7. BUSINESS OF EMPLOYER.
(a) BUSINESS POLICIES AND PROCEDURES. Employer shall have the
authority to establish from time to time the business policies and procedures
to be followed by Employee in performing services for Employer. Employee shall
comply with all such policies and procedures, including Employer's drug testing
policies and procedures.
(b) CLIENTELE. Employer shall have the authority to determine who
shall be accepted as clients, customers, and contractors of Employer, and
Employee recognizes that such accepted clients, customers, or contractors are
Employer's, not Employee's clients, customers, or contractors.

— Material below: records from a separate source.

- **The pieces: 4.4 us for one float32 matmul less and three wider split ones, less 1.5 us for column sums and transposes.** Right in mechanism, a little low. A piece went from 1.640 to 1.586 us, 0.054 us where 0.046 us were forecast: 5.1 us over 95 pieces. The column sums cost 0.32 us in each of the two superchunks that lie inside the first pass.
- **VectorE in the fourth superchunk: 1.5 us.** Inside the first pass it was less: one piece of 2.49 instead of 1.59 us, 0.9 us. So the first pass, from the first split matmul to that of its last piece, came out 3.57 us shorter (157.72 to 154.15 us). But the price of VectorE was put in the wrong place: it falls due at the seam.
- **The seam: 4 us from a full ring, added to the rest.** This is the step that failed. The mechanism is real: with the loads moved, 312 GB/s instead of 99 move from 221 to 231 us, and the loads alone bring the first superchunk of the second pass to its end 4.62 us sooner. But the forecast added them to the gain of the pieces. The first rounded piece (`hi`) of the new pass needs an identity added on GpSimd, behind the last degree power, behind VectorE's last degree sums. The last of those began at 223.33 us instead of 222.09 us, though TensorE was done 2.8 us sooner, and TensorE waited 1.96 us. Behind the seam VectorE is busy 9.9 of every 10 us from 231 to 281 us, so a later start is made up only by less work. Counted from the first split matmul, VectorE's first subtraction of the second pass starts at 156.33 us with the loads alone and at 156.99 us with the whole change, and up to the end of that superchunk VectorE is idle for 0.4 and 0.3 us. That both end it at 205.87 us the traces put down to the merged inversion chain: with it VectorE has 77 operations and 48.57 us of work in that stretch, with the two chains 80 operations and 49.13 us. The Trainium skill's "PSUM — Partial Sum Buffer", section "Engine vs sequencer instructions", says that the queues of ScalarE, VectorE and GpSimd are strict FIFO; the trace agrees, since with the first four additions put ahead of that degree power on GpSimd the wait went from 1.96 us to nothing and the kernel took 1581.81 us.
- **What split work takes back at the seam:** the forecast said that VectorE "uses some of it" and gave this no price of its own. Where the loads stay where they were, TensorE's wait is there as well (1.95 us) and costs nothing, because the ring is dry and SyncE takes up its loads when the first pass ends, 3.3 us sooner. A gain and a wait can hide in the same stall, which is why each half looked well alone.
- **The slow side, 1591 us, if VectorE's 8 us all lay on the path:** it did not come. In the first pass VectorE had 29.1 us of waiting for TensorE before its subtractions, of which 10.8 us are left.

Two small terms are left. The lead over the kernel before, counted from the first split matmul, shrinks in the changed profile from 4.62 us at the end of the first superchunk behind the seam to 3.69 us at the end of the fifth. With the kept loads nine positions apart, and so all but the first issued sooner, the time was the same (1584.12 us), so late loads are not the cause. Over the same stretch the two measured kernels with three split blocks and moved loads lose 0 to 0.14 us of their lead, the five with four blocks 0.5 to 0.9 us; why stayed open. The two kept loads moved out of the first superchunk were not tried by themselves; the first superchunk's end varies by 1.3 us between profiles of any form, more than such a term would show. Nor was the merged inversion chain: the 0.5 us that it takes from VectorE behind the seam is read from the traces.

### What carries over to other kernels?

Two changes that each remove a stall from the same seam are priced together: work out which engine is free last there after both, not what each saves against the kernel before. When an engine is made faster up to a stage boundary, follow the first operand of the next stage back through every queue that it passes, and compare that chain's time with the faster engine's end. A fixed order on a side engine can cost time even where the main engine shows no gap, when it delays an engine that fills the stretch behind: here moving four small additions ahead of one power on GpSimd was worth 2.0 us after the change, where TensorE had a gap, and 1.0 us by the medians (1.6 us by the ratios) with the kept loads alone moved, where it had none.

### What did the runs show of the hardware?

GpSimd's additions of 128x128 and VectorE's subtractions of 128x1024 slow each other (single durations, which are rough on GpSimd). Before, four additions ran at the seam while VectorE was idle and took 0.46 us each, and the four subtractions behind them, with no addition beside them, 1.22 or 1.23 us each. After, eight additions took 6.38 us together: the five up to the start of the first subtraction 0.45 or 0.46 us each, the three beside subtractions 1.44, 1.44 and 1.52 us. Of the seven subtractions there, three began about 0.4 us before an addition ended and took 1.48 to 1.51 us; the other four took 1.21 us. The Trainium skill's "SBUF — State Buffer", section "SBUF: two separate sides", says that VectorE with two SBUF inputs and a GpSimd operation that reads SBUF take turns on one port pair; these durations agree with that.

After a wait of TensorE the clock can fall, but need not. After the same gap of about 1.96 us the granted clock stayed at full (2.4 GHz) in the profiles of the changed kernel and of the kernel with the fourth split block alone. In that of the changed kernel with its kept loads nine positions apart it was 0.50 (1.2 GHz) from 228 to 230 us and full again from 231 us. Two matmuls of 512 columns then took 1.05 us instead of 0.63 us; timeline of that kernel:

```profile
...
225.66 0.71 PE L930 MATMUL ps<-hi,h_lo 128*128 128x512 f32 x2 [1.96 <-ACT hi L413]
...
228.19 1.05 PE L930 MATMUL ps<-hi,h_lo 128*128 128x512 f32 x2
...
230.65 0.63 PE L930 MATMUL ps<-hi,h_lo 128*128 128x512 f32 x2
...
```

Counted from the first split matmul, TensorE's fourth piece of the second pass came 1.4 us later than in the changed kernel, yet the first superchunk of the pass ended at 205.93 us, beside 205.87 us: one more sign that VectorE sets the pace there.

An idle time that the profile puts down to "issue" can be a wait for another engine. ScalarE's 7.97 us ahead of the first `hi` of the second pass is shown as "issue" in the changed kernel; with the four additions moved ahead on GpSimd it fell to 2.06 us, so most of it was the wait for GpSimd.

8. VACATIONS. With respect to the each twelve (12) month period of
this Agreement, Employee shall be entitled to paid vacation, at times to be
determined by Employer, in the manner most convenient to Employer's business,
and in accordance with Employer's policies. Such policies shall be comparable
to those commonly established by companies of a size and stature qualitatively
and quantitatively comparable to Employer. Unused vacation days shall be
carried over into future periods. In the event Employee's employment hereunder
is terminated for any reason whatsoever, Employer shall pay additional
compensation to Employee for any unused vacation days, based on Employee's
annual salary in effect as of the date of such termination.
-5-
6
9. ILLNESS OR INCAPACITY.
(a) If Employee becomes unable to devote the required time to the
business of Employer during the term of this Agreement because of illness,
incapacity, or disability, then during the period commencing with the date of
such illness, incapacity, or disability and ending ninety (90) days thereafter,
Employee shall continue to receive Employee's annual salary with respect to
such period, in accordance with Section 3(a) hereinabove. Any amounts due to
Employee pursuant to this Subsection (a) shall be reduced by the amount of
disability benefits received by Employee as a result of disability insurance
coverage purchased and paid for by Employer.

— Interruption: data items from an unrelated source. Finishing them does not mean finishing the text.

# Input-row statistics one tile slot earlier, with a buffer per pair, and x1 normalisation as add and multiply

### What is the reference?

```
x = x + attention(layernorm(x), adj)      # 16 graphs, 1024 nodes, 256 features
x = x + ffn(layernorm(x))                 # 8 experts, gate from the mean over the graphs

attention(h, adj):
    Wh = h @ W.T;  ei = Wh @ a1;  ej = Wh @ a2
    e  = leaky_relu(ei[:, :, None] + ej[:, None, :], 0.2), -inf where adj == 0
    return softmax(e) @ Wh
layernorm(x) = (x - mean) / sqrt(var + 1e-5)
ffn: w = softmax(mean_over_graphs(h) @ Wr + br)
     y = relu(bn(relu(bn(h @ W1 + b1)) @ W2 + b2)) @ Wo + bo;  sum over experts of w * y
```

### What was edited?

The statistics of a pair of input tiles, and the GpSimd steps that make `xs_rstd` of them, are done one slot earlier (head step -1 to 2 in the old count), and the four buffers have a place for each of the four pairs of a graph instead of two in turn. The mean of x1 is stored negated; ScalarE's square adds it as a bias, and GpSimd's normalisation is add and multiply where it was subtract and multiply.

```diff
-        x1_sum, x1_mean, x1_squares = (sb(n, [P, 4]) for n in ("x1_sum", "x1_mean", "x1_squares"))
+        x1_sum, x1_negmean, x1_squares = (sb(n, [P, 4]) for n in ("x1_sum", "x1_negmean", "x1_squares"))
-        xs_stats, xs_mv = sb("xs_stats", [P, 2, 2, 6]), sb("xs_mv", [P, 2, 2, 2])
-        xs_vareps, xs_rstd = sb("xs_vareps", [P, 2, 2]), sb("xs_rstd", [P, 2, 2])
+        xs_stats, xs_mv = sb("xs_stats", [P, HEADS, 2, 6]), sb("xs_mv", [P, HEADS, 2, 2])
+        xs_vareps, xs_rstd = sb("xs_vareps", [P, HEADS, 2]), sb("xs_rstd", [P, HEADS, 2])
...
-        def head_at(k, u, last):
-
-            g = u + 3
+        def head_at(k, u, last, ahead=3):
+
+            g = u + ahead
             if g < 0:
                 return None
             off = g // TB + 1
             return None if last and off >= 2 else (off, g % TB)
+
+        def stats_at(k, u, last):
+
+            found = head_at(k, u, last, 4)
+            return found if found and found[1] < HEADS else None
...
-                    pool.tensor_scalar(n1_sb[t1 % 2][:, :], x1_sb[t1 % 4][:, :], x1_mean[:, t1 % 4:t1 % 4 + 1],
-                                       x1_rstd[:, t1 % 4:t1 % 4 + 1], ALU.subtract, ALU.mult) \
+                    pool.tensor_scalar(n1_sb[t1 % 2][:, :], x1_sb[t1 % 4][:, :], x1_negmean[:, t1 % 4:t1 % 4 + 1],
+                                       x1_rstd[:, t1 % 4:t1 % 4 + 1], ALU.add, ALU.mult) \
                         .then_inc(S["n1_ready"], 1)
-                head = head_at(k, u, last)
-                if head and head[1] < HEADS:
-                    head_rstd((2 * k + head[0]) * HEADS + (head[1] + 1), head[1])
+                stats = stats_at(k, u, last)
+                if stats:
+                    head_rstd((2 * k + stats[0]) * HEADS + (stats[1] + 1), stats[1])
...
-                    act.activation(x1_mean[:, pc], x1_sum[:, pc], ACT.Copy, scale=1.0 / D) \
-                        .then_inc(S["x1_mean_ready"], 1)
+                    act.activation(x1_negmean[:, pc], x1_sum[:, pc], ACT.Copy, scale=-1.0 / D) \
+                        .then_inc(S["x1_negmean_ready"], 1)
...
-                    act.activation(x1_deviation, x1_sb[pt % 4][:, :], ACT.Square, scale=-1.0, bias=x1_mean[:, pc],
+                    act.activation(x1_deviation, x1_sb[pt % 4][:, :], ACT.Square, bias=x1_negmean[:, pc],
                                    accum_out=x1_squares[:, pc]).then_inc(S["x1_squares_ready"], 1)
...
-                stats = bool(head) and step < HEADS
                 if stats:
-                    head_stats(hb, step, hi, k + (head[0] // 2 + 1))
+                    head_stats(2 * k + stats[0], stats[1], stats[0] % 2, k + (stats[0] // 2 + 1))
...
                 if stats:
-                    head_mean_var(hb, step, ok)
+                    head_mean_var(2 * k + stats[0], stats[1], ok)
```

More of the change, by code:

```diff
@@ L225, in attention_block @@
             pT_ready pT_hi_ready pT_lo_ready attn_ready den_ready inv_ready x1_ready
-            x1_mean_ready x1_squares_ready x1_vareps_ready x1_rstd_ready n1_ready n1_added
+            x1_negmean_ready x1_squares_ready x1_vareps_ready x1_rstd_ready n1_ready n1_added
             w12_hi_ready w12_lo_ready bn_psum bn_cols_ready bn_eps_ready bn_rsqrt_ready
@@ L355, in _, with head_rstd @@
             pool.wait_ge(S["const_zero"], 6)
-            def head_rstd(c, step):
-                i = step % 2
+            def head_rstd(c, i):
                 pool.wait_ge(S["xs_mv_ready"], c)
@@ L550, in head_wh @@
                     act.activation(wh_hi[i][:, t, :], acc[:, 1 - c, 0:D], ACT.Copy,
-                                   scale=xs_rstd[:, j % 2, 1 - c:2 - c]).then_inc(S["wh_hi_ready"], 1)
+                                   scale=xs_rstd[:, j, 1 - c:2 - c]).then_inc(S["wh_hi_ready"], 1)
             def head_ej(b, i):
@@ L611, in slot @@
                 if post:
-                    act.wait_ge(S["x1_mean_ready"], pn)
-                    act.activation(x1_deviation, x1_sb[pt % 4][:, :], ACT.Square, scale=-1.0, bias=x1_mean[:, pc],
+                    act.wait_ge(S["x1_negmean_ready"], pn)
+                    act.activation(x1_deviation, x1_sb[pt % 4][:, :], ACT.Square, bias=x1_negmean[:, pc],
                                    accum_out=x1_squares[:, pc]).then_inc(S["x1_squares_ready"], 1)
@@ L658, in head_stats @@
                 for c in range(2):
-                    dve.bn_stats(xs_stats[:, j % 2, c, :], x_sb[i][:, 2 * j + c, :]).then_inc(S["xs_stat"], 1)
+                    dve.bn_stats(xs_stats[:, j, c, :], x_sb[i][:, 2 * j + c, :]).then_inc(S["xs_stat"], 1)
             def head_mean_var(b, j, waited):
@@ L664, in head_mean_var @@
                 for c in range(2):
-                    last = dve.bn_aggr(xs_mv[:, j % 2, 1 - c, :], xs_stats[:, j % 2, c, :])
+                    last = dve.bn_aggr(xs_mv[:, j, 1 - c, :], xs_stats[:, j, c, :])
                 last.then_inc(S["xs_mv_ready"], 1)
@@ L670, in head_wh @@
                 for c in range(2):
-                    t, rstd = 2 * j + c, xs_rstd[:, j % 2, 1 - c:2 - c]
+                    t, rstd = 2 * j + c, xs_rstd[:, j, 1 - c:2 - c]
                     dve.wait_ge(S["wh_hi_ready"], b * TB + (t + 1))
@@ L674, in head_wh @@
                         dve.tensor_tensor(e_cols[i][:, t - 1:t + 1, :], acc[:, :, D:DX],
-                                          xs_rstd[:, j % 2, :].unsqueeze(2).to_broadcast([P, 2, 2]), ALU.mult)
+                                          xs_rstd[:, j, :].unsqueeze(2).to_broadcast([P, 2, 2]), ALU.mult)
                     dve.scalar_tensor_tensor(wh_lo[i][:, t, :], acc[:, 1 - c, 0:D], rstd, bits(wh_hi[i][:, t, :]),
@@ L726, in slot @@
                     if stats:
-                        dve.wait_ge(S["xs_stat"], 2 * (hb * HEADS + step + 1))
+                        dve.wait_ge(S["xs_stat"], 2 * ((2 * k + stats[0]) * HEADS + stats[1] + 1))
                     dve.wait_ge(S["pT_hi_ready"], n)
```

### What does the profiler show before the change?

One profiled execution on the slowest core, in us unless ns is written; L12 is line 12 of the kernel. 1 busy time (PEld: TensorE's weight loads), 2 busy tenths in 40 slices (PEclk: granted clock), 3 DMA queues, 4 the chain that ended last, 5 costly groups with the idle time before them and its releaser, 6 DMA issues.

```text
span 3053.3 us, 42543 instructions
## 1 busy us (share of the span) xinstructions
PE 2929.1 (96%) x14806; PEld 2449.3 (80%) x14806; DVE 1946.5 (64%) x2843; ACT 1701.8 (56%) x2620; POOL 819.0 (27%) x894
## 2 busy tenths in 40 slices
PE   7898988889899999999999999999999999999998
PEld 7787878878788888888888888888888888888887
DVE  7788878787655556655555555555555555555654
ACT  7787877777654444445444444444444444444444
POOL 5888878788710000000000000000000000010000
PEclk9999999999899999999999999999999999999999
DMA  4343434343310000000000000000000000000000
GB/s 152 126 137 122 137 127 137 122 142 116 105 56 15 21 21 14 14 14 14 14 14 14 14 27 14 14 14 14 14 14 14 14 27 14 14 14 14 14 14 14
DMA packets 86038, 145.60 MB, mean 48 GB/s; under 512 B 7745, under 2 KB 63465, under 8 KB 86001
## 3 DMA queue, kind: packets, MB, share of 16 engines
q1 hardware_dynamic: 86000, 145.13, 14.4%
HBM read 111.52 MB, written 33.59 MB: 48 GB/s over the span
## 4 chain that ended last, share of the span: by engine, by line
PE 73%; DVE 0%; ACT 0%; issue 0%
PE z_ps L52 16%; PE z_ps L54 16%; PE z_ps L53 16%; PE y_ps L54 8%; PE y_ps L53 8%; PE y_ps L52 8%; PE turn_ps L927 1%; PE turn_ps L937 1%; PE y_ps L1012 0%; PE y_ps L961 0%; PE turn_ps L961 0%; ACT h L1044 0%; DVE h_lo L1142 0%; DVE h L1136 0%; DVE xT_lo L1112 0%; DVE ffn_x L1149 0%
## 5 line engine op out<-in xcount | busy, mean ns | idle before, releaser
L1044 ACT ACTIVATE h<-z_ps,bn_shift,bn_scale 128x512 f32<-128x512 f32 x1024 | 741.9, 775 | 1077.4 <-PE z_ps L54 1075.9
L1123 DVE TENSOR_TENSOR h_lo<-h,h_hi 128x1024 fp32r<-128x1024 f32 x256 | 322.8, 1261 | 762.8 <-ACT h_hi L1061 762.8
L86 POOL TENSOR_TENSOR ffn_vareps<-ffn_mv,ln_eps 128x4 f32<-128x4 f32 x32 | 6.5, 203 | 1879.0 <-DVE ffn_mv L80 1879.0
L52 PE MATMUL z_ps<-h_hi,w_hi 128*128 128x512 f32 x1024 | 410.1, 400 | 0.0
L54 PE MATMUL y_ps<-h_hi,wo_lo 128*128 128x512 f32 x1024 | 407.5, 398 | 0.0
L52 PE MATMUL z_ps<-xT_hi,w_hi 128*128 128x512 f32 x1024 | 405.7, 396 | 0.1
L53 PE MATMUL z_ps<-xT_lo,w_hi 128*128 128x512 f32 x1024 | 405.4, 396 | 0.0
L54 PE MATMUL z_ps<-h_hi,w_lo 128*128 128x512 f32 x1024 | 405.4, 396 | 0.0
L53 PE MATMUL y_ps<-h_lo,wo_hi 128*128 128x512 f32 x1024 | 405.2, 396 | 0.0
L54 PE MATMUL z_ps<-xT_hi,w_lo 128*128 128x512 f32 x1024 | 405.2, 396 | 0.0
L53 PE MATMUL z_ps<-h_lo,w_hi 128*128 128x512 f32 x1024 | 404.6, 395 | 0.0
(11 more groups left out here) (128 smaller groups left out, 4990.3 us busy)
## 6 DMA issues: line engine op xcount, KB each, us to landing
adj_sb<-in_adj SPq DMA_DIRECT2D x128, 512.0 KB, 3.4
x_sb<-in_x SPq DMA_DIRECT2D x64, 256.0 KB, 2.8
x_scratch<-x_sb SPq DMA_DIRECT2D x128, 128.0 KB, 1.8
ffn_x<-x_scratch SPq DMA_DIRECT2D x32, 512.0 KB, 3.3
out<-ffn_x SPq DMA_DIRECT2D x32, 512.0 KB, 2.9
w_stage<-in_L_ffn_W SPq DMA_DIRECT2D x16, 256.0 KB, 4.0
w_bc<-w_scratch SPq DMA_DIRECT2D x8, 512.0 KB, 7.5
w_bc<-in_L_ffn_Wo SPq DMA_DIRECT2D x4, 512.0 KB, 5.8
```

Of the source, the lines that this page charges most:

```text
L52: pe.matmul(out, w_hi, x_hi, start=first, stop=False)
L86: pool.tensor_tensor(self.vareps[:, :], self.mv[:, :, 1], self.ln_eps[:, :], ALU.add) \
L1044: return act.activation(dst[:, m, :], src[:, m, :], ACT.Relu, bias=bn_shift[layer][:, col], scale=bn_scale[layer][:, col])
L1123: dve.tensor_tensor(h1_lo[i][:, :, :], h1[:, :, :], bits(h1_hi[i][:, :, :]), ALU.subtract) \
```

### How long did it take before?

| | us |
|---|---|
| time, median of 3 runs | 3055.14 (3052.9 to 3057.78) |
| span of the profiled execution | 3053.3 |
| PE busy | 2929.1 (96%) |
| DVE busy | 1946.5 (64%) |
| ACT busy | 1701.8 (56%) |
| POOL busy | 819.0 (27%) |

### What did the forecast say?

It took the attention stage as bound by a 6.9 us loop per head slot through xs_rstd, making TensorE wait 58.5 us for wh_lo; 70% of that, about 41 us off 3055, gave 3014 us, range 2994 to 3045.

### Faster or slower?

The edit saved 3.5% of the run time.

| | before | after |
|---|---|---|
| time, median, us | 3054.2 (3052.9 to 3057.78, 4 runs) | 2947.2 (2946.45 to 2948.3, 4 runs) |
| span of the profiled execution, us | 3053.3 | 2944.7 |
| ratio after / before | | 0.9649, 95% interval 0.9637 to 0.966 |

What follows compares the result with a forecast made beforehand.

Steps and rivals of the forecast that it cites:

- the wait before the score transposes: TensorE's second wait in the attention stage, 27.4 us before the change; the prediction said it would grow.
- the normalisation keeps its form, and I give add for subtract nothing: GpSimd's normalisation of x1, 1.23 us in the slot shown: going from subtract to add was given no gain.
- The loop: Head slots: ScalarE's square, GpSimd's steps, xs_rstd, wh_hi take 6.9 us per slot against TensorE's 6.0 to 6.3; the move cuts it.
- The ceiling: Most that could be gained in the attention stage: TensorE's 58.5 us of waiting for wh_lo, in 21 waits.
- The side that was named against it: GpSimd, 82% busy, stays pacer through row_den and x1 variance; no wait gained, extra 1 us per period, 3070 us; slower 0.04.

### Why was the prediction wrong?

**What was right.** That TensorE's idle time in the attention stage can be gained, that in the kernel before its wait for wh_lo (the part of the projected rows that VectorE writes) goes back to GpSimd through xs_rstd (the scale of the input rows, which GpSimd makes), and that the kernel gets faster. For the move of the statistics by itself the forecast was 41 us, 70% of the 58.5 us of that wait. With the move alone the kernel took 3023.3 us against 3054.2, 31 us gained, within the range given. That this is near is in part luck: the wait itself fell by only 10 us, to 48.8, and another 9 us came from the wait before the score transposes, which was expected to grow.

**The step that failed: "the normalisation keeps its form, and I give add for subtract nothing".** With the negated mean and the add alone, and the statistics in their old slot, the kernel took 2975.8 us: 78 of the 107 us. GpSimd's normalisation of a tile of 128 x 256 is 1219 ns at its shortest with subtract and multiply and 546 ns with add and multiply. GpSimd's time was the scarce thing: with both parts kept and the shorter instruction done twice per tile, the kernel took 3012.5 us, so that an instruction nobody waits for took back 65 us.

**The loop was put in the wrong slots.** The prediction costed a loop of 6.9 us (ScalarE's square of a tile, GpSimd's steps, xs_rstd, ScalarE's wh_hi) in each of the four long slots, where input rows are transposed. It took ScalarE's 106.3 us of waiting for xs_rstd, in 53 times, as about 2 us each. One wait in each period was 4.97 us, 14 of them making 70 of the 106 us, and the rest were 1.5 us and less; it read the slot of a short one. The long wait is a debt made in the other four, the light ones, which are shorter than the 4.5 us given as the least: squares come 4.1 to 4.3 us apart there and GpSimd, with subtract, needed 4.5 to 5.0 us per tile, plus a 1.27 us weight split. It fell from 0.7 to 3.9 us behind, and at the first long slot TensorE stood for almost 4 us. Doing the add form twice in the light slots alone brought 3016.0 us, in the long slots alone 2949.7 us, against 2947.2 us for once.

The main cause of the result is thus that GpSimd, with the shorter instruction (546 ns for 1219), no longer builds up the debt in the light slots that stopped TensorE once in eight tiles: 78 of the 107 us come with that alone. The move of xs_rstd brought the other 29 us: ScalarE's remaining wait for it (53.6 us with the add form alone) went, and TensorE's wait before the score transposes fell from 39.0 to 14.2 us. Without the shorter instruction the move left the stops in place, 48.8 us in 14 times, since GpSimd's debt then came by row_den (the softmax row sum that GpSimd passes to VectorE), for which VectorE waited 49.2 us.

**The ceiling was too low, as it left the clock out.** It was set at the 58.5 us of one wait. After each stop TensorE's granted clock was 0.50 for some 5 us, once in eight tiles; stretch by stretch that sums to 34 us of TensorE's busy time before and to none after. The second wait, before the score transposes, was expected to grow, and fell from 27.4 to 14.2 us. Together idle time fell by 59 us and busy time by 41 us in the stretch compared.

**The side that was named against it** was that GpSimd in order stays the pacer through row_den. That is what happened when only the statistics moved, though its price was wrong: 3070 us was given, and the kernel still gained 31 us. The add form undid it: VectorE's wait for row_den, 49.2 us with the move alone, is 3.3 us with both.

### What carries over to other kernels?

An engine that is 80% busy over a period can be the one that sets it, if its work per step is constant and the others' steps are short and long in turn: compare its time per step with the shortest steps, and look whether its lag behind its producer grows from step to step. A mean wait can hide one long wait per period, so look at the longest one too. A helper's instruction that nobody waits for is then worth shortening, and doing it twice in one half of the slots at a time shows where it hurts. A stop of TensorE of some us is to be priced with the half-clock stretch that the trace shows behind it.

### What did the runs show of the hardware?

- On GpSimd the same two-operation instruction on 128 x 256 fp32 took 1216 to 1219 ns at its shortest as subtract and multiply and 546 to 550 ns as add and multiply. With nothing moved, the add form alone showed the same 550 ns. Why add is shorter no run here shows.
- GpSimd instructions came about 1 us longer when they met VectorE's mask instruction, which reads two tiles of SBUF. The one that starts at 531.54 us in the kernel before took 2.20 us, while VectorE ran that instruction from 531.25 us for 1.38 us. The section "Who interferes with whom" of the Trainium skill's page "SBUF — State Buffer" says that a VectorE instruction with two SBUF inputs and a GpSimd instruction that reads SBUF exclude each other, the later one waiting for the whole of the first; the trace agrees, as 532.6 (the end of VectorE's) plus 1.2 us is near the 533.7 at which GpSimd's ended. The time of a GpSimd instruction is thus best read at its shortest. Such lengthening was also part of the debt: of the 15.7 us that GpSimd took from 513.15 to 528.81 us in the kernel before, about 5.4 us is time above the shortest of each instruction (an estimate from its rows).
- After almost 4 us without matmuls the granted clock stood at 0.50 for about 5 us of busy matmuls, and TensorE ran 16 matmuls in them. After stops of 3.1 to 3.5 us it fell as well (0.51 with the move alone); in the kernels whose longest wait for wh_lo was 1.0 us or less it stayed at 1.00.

(b) If Employee shall not have resumed his duties on or before the
last day of the period specified in Subsection (a) immediately above, then
Employee's employment hereunder shall be deemed terminated as of the end of
said period, provided that Employee is then receiving disability benefits. If
employee is not receiving disability benefits as of the end of said period,
Employer shall commence to pay to Employee monthly payments based on two-thirds
(2/3) of Employee's annual salary in effect immediately prior to Employee's
illness, incapacity, or disability.
(c) If Employee resumes his duties at any time on or before the last
day of the period specified Subsection (a) immediately above, and if Employee
continues to devote his required time to the business of Employer for at least
thirty (30) days following resumption of his duties, then the period specified
in Subsection (a) immediately above shall be deemed a separate and an
independent period with respect to any illness, incapacity, or disability of
Employee that arises after said resumption of duties and said devotion of time
to Employer's business, and any subsequent period specified in Subsection (a)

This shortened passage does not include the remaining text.